Such was the case on Sunday, when smart phones blared, weather radios buzzed and television programs were interrupted with tornado warnings issued by the National Weather Service and shared over the emergency alert system.

But in Bloomington-Normal, the outdoor tornado sirens didn't sound. And they shouldn't have: the sirens, operated by the McLean County Emergency Management Agency, are used when there's a warning of a severe thunderstorm or tornado AND winds of 70 mph or higher.

The storm that blew through on Sunday generated wind gusts of up to 60 mph, according to the NWS. Winds that strong can cause damage, to be sure, but not as much as even 65 mph, which is the lowest threshold for an EF-0 tornado.

McLean County's rule for sounding the outdoor sirens used to be 60 mph wind speeds, or if confirmed tornado was on the ground, or if a tornado warning had been issued.

But like the boy who cried wolf, too many sirens tend to wear us down. In 2013, the county changed the rules to sounding the sirens when a severe thunderstorm warning is issued by the National Weather Service and winds of 70 mph or greater are forecast or occurring in the area.

We didn't always have sirens. We didn't always have smart phones or weather radios or emergency alert broadcasts. And people died because of a lack of adequate warning. But too many warnings can be just as problematic if people get used to warnings and ignore them.

That's where the common sense and some basic knowledge comes into play:

Tornadoes can hit any month of the year.

They can be as destructive at midday as they can at midnight.

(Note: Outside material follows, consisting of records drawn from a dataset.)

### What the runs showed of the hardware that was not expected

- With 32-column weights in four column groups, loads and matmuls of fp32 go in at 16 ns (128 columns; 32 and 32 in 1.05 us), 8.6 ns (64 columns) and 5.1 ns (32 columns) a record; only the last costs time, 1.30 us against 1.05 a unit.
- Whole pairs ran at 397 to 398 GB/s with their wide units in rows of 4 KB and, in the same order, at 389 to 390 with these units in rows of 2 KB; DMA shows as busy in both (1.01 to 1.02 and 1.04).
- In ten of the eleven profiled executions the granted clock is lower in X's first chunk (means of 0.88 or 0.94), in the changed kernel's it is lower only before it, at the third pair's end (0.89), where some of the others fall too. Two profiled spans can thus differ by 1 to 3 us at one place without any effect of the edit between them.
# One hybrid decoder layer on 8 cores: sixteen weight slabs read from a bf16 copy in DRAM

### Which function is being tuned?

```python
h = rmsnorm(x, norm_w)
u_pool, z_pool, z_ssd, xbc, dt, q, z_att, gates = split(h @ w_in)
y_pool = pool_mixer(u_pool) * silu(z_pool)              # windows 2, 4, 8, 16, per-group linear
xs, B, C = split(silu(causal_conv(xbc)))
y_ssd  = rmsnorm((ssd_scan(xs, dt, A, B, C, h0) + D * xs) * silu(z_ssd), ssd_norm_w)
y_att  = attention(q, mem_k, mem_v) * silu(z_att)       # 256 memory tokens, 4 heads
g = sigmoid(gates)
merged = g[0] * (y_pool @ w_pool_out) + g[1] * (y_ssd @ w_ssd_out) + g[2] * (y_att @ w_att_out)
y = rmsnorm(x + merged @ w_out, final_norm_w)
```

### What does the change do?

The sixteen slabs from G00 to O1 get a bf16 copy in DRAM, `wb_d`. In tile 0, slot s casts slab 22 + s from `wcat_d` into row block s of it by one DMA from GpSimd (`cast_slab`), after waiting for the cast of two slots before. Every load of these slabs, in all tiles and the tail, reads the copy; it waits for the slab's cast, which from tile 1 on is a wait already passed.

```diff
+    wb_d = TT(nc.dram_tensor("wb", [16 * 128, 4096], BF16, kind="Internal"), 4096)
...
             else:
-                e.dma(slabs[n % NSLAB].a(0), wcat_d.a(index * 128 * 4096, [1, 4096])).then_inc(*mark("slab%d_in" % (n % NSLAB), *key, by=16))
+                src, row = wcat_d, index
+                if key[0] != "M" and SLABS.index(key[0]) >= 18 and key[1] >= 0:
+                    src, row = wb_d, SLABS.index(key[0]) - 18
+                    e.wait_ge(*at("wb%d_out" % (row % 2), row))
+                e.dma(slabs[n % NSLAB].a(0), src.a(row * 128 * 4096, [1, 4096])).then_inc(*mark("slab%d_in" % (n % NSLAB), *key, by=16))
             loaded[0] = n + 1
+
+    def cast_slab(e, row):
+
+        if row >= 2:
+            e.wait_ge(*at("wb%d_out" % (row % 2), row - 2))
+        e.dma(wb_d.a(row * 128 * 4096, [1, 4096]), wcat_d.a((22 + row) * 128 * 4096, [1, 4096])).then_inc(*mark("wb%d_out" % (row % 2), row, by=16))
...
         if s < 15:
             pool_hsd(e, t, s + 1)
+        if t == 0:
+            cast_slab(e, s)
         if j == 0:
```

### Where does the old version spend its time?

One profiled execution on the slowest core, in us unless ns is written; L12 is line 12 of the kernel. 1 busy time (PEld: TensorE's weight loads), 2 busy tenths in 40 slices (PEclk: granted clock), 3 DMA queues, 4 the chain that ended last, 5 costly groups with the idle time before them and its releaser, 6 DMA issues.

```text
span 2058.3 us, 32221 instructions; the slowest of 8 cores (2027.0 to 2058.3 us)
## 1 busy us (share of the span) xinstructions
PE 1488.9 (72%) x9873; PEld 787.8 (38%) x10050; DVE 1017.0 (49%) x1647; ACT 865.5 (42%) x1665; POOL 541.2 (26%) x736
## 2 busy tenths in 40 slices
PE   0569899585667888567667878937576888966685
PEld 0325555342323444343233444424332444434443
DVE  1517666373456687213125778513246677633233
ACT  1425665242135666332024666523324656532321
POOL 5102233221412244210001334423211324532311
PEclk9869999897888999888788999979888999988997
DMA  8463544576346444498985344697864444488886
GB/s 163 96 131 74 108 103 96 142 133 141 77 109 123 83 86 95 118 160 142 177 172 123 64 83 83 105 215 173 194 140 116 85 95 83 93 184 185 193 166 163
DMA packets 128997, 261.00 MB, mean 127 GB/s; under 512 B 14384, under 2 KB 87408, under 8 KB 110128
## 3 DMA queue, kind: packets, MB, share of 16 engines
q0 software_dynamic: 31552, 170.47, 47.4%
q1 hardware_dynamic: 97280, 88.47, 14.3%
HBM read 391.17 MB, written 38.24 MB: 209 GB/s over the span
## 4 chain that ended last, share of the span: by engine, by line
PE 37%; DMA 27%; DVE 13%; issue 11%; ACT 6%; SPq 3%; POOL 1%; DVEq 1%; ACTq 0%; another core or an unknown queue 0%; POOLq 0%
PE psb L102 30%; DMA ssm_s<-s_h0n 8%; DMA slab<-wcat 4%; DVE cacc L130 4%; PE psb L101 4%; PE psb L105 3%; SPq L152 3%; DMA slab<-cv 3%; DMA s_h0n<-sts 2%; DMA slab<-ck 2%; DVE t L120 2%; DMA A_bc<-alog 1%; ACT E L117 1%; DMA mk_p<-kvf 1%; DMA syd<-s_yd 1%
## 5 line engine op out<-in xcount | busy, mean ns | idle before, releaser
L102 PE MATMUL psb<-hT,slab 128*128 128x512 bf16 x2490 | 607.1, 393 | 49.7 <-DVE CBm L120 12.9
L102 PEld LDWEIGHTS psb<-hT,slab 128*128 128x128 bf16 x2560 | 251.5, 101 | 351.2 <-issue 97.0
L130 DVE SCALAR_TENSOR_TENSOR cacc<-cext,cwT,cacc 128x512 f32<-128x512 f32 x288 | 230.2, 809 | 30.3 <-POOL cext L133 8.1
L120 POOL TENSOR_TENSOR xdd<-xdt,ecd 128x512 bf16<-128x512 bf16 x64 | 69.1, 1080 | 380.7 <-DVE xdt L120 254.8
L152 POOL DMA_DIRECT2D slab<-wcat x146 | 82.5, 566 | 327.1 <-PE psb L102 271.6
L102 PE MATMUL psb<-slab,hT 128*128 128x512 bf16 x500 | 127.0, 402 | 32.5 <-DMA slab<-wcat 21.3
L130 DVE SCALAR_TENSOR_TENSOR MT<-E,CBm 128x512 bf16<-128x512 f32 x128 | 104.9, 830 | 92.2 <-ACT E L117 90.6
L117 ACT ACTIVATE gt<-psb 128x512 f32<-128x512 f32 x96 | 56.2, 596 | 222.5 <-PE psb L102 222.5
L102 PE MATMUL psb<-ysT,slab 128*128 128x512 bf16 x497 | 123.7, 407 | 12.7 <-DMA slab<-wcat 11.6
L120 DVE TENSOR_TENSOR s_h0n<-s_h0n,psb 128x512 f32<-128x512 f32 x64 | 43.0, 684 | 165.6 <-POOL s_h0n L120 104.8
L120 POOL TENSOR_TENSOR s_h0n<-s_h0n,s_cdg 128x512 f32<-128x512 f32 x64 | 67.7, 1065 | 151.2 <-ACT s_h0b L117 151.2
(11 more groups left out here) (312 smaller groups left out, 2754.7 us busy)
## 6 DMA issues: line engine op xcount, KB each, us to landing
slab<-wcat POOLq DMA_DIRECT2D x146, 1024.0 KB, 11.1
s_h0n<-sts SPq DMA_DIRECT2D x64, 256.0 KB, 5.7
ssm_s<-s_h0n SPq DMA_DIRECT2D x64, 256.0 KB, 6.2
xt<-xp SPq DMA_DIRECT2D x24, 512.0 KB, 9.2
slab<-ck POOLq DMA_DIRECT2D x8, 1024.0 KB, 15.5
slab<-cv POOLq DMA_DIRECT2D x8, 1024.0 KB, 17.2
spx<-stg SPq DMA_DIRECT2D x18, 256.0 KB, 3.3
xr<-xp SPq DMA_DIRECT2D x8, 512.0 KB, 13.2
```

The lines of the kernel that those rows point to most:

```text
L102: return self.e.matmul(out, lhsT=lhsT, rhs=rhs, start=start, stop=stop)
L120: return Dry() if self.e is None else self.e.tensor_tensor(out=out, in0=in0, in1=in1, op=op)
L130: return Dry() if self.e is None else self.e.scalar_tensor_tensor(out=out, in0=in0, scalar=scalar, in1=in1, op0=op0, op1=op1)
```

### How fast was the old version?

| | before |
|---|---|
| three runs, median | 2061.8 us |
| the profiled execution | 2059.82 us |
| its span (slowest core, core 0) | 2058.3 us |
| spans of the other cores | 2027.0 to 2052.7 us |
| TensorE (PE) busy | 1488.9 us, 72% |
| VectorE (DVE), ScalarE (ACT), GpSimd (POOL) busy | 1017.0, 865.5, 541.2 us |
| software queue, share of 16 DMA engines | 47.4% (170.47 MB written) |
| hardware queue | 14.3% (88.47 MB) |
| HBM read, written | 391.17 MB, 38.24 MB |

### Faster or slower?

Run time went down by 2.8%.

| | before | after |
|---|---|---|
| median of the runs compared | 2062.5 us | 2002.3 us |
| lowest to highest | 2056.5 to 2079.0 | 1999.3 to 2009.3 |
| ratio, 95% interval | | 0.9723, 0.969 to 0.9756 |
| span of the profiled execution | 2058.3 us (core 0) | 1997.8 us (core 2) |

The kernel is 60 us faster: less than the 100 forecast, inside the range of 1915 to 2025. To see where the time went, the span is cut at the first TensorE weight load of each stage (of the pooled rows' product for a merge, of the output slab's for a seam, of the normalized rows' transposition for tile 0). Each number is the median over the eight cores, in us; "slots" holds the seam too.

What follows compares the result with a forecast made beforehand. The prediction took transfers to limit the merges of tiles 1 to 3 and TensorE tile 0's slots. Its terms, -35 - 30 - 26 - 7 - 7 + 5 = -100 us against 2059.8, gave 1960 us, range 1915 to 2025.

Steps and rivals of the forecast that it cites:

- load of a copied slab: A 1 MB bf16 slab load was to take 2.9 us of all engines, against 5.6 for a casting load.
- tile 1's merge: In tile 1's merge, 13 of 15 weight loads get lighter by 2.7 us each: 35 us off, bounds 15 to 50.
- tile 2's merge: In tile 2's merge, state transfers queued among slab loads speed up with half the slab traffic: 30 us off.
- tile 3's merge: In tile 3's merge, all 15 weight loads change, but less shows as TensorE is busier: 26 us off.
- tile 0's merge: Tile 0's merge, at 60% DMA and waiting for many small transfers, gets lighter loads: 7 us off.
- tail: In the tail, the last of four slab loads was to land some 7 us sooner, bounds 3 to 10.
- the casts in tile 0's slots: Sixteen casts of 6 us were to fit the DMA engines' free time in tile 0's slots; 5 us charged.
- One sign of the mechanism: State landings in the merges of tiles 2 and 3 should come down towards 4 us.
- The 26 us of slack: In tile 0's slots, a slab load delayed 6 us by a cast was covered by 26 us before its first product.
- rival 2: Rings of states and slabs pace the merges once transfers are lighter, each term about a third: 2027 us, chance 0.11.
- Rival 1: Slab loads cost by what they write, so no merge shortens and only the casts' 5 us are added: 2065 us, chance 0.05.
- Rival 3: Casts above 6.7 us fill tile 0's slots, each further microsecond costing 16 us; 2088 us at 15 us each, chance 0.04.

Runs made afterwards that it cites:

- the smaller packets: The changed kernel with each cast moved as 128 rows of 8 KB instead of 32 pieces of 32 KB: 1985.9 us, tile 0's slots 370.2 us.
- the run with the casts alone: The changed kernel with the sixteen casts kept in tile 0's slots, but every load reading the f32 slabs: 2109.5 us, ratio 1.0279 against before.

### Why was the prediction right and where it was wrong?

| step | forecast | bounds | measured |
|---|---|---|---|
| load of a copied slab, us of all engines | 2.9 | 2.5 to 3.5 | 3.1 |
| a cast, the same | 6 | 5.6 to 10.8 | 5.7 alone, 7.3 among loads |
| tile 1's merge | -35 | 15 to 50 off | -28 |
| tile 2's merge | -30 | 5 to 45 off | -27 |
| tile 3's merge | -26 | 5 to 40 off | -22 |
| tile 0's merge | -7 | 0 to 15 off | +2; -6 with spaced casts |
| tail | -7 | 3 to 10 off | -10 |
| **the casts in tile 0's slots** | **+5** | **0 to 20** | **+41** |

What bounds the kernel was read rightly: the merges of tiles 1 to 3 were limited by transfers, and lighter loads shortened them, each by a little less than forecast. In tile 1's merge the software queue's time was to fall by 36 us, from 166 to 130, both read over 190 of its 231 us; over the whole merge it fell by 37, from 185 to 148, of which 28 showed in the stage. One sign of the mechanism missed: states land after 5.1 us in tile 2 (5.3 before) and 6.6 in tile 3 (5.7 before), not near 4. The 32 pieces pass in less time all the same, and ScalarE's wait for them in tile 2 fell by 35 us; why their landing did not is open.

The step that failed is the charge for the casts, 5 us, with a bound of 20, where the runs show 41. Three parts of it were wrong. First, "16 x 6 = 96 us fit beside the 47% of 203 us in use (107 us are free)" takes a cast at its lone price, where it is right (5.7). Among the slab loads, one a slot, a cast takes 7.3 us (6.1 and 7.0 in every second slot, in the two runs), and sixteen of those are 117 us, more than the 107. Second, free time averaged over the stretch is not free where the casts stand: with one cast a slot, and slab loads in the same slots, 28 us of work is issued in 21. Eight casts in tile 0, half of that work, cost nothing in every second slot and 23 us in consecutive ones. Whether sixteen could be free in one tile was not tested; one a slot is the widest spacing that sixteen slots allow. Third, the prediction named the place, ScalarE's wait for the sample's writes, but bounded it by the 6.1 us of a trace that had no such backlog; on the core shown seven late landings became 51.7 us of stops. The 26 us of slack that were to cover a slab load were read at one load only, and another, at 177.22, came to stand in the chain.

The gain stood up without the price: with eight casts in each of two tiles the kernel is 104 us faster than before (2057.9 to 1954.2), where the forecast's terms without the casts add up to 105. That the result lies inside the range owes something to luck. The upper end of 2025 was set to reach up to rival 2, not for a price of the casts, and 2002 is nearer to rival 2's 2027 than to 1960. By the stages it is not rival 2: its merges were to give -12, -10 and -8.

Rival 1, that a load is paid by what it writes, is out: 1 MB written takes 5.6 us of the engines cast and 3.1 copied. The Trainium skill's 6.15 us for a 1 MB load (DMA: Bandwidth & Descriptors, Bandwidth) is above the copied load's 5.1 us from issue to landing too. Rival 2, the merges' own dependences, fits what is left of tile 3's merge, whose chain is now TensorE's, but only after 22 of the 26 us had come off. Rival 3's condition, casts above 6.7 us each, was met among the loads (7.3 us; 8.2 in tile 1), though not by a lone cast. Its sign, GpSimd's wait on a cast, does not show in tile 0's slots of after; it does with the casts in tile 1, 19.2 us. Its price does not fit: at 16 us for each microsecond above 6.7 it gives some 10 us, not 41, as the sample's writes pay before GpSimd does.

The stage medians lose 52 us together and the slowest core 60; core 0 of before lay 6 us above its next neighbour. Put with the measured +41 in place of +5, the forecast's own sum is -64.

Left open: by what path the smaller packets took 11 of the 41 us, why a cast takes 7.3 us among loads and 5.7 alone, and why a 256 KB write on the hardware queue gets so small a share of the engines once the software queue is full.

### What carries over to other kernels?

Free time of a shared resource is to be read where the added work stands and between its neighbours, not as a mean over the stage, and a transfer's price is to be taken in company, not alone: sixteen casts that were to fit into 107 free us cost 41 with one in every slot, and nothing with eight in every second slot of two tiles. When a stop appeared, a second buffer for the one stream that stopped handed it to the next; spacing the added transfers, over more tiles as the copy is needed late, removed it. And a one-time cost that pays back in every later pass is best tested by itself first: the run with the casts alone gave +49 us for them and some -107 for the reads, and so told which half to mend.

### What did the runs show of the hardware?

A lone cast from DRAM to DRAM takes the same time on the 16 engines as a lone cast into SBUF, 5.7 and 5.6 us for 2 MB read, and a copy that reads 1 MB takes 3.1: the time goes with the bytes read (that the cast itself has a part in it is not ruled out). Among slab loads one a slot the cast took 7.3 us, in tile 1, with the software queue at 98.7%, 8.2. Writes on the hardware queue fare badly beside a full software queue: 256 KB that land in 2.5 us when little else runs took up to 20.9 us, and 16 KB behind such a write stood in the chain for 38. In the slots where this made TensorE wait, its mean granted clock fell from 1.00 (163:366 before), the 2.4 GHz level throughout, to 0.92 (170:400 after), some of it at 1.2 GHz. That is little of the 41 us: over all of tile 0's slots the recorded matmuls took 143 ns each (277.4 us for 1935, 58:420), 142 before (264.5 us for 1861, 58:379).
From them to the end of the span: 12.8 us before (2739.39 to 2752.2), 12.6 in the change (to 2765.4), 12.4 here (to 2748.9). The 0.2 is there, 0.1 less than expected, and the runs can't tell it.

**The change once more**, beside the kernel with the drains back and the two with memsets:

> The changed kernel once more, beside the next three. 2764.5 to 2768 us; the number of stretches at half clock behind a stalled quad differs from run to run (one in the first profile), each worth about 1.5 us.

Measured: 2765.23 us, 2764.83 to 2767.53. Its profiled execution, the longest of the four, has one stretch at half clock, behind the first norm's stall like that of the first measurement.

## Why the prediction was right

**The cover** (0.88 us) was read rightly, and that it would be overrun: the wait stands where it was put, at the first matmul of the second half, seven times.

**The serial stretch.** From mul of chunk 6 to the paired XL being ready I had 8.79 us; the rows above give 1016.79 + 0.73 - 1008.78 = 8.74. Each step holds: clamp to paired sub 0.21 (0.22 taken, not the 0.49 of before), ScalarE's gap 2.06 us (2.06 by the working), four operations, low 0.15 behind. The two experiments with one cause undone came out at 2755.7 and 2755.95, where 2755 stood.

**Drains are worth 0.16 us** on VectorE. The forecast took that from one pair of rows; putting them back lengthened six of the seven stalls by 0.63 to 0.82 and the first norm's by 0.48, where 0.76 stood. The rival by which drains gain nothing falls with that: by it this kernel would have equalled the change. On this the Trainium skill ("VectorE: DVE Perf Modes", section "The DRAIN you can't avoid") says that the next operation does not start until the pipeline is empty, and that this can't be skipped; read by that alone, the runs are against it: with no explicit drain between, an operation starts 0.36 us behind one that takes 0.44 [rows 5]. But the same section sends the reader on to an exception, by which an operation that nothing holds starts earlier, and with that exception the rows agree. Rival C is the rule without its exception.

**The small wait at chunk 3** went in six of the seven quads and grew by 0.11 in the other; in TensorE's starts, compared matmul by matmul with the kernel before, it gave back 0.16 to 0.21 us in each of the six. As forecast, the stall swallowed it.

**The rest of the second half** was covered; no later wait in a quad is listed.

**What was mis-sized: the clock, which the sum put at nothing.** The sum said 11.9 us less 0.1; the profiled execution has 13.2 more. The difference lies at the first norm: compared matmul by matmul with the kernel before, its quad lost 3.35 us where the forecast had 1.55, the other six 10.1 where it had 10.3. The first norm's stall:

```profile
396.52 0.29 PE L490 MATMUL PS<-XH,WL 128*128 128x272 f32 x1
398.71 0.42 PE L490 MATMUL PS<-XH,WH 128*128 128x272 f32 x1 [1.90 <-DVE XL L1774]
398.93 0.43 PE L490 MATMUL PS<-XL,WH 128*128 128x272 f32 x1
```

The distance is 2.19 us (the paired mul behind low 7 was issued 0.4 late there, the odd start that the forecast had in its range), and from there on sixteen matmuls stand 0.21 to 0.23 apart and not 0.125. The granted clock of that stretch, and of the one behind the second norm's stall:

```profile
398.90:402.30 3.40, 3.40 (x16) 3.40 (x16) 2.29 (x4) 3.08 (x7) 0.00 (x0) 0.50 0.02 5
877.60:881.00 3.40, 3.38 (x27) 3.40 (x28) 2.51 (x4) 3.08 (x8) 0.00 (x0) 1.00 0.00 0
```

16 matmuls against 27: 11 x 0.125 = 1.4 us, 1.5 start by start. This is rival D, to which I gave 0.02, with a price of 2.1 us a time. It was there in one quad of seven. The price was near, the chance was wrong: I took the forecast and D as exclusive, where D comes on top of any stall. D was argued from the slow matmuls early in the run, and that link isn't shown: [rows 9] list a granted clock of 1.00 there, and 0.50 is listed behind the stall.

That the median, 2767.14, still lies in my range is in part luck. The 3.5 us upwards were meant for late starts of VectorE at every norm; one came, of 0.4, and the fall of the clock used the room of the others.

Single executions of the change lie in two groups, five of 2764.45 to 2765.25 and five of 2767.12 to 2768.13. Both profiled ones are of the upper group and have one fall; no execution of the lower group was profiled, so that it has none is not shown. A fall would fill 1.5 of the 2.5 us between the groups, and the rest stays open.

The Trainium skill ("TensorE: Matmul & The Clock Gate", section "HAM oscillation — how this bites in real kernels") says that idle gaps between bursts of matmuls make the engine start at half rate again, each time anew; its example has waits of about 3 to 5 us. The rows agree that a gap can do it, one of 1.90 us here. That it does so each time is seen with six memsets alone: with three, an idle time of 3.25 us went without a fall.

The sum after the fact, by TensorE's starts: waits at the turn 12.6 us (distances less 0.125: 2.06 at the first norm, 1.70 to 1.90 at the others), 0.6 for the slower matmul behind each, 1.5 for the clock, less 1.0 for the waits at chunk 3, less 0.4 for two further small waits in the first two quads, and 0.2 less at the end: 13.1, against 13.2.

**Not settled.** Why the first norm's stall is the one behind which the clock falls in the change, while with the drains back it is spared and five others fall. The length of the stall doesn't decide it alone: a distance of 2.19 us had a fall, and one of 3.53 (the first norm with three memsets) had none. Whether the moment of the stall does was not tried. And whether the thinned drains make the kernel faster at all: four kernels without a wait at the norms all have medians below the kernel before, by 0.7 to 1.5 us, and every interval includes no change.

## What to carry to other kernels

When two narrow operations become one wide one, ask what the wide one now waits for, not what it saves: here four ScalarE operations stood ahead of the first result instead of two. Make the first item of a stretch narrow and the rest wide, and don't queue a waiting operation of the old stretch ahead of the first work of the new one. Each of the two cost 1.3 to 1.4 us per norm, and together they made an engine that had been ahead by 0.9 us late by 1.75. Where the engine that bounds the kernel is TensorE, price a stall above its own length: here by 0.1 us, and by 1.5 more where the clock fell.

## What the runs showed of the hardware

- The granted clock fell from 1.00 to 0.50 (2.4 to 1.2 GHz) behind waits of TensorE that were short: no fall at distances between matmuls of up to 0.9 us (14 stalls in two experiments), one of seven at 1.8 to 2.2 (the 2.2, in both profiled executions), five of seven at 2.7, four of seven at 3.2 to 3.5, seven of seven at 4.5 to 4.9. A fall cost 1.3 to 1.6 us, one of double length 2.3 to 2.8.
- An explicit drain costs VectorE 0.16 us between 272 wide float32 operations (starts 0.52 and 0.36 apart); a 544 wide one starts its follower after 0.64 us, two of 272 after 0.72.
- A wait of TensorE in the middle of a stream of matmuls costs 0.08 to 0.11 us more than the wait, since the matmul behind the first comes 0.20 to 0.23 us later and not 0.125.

It's as important to be prepared for after the storm as it is before it strikes.

When a siren or alarm sounds, or tornadoes have been predicted, take cover in a sturdy building and stay away from windows. Develop and practice a family safety plan, keep a pair of sturdy shoes within quick grasp, know where everyone will take shelter and where everyone will meet once the danger has passed.

Make sure you have a stash of first aid supplies, water, cash, a blanket and nonperishable food available either in your car or basement, or both.

Take a first aid class and learn CPR. Take a weather-spotter class from the National Weather Service and buy a weather radio.

The Illinois state climatologist's office says tornadoes tend to occur in the afternoons and evenings with 50 percent occurring between 3 and 7 p.m. Illinois averages 64 tornadoes,  but there were none in 1919 and 1933, and as many as 124 tornadoes in 2006.

Central Illinois is in the heart of tornado country. Tornadoes can and will strike again. Make sure you are prepared.